There were calls for a new approach to the collection and use of data in order to protect the individual’s rights, and the requirement for strong ownership of digital health rights and transparent investment roadmaps.
WHY IT MATTERS
Integration of digital platforms has the potential to bring about long-term benefits and the governance of digital technologies in health and health care needed to be driven by public purpose, not private profit - according to the report. Furthermore, it also recommended a greater push to increase public trust of the digital health ecosystem.
Opportunities offered by digital technologies and data also needed to be harnessed in support of public health and Universal Health Coverage.
THE LARGER TREND
Authors of the Lancet and Financial Times Commission said it was intended as a wakeup call for health and digital policymakers on the future realities of the digital health landscape.

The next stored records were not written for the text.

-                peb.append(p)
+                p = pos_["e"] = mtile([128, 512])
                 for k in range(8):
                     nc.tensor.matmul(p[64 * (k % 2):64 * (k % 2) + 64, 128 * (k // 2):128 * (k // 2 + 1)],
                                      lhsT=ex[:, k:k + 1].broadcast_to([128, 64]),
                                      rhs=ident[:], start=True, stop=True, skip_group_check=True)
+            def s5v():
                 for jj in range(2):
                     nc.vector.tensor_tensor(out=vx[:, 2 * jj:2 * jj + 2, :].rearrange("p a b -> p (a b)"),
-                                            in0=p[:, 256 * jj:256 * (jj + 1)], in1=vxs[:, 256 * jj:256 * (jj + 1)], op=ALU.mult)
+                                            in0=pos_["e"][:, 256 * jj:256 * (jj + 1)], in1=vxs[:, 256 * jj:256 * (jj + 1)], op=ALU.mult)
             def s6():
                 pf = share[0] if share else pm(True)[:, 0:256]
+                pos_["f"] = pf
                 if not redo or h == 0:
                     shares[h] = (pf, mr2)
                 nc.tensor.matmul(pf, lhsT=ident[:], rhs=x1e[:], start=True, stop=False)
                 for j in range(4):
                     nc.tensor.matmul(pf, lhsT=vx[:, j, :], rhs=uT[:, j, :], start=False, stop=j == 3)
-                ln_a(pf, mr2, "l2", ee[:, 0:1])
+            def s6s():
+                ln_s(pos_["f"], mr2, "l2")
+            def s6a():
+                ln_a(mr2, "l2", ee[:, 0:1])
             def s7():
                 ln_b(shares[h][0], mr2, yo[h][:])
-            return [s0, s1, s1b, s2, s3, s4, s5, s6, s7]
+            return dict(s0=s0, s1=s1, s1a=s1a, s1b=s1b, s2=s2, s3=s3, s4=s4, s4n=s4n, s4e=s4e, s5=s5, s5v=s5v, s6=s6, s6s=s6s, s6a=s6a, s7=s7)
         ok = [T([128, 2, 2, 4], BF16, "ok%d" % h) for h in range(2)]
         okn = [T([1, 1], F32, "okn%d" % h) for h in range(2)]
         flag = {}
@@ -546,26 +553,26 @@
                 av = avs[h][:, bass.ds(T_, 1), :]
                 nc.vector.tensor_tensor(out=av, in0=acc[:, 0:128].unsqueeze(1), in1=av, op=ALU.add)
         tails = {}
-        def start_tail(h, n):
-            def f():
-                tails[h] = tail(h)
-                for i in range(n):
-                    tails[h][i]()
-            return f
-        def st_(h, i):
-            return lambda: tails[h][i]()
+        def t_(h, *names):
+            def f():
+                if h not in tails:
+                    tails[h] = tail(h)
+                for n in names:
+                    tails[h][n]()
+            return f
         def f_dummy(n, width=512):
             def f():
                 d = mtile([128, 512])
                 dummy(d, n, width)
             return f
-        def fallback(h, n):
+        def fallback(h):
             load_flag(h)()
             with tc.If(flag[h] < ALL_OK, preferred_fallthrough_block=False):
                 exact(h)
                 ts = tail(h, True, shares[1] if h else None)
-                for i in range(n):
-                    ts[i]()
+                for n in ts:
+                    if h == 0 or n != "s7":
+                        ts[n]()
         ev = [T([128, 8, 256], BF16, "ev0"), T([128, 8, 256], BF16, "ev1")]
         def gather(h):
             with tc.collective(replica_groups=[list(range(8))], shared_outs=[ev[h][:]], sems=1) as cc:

Major technology companies have now expanded into the health sector. Facebook, Amazon and Alibaba have all developed mobile phone-based health records, with many more developments in the near future. The report stated that tech companies have embedded themselves into health systems, and will become an integral part of the healthcare network and infrastructure.
ON THE RECORD
Professor Ran Balicer, one of the authors of the report and chief innovation officer at Israel's Clalit Health Services, said of the findings: "A huge opportunity to reach the key goals that WHO is striving for. We need a governance structure that promotes trust in digital health and innovations and affordability for all. If they are not well governed or steered it may actually steer us away from universal healthcare coverage.
“The availability of digital health data is becoming a crucial cornerstone of enabling the implementation of digital solutions. We need to govern the use of these data in the spirit of data solidarity while preventing harm and misuse of data.
“Security and data privacy is also very important and there needs to be a process by which people voluntarily select how their data is used and for what purposes," Balicer concluded.